A saturated solution is prepared by adding excess PbI2(s) to distilled water to form 1.0L of solution at 25oC. The concentration of Pb+2 in the saturated solution is found to be 1.3*10-3 M.
Calculate the Ksp for PbI2(s) in water at 25 °C
R/ Kps=[Pb^2+][I^-1]^2, where, [I^-1]=2[Pb^2+]= 2.6*10^-3,
Kps=[Pb^2+][I^-]^2= 8.8*10^-9
B) Calculate the solubility of PbI2(s) in distilled water at 25oC. Answer in mg/L. Answer: 599.57 mg/L
PbI2-------->Pb^2+ + 2I^-
[]0 0 0 0
[]rxn 0 x 2x
[]equilibrio 0 x 2x
Kps=[x][2x]^2, where Kps= 8.8*10^-9
8.8*10^-9=(s)(4s^2)
s^3=8.8*10^-9/4
s=1.30054*10^-3 mol/L
(1.30057*10^-3 mol/L)(461 g/1 mol)(1000 mg/1g)=599.57 mg/L
C) Calculate the solubility of PbI2(s) in 0.1M NaI. Answer in mg/L.
is similar and the answer is 0.40568 mg/L
Is your prof picky about significant figures. You have too many in some cases.
To calculate the solubility of PbI2(s) in 0.1M NaI, we need to consider the common ion effect.
The balanced chemical equation for the dissociation of PbI2(s) in water is:
PbI2(s) ⇌ Pb^2+(aq) + 2I^-(aq)
Let's assume that x is the solubility of PbI2(s) in the presence of 0.1M NaI. Since NaI is a soluble salt, we can assume that the Na^+ ion concentration does not affect the solubility equilibrium.
The equilibrium expression for the solubility product constant (Ksp) is:
Ksp = [Pb^2+][I^-]^2
In the presence of 0.1M NaI, the concentration of I^- will be 0.1M + 2x. The concentration of Pb^2+ will be x. Therefore, the equilibrium expression becomes:
Ksp = (x)(0.1M + 2x)^2
Substituting the given value of Ksp (8.8*10^-9):
8.8*10^-9 = (x)(0.1M + 2x)^2
Now, we can solve this equation to find the value of x, which represents the solubility of PbI2(s) in 0.1M NaI.
After solving the equation, the value of x is found to be approximately 0.02028 M (mol/L).
To convert this to mg/L, we can use the molar mass of PbI2:
(0.02028 M)(461 g/mol)(1000 mg/g) = 9.33 mg/L
Therefore, the solubility of PbI2(s) in 0.1M NaI is approximately 9.33 mg/L.

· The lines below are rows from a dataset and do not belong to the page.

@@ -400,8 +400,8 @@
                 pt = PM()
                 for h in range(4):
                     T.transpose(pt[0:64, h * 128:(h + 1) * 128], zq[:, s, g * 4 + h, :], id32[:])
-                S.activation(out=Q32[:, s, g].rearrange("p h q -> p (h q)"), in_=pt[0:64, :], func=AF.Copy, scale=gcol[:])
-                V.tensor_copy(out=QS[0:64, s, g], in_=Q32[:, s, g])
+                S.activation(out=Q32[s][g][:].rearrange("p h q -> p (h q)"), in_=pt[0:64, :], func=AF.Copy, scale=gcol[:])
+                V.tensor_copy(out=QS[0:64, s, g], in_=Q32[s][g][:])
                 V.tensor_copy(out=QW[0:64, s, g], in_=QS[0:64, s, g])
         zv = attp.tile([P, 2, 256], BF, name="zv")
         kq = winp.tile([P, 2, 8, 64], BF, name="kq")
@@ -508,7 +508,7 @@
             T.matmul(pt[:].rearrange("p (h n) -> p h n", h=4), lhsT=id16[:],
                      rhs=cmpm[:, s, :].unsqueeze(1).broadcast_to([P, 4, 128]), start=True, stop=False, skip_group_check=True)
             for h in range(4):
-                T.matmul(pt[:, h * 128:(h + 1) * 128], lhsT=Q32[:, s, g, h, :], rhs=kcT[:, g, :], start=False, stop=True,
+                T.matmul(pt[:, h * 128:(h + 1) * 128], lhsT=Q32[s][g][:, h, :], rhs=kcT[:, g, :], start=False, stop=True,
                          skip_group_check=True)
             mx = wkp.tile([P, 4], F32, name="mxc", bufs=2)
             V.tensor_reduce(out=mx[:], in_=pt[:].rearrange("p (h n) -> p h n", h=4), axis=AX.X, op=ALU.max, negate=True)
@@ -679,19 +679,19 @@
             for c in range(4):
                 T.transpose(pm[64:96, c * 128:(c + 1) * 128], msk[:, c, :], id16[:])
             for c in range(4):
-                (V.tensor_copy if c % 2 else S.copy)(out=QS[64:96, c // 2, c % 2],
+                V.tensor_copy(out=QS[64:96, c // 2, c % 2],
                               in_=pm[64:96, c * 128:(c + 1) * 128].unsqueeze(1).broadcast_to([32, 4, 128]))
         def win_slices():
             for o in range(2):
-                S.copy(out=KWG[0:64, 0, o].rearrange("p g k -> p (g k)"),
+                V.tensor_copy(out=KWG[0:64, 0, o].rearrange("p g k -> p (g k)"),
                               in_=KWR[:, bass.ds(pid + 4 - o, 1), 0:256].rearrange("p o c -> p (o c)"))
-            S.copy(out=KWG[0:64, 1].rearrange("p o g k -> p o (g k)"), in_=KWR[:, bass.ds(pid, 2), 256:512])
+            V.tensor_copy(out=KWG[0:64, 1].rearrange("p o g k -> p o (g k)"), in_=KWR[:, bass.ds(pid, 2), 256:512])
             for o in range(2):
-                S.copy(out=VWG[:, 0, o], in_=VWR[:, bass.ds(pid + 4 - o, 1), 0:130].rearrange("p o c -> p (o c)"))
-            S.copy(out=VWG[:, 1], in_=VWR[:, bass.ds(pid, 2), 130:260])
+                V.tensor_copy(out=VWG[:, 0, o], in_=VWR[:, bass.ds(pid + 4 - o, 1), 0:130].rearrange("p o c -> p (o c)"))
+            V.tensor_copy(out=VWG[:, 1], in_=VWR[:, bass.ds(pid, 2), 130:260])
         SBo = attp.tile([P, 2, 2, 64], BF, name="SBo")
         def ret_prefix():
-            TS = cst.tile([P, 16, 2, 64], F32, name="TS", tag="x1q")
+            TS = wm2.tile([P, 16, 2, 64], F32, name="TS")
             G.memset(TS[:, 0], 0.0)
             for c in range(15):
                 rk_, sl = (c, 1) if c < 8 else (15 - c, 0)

To calculate the solubility of PbI2(s) in distilled water at 25oC, we can use the expression for the solubility product constant (Ksp) of PbI2:
Ksp = [Pb^2+][I^-]^2
Given that the concentration of Pb^2+ in the saturated solution is 1.3*10^-3 M, we can substitute this value into the equation:
Ksp = (1.3*10^-3)(2.6*10^-3)^2
= 8.8*10^-9
Therefore, the Ksp for PbI2(s) in water at 25oC is 8.8*10^-9.
To calculate the solubility of PbI2(s) in distilled water at 25oC, we need to consider the stoichiometry of the dissociation reaction:
PbI2(s) ⇌ Pb^2+ + 2I^-
Let the initial concentration of PbI2(s) be [PbI2]0 and the concentration of I^- ions be [I^-] = 2[Pb^2+] since the stoichiometric ratio is 1:2. At equilibrium, the concentration of Pb^2+ ions is x and the concentration of I^- ions is 2x.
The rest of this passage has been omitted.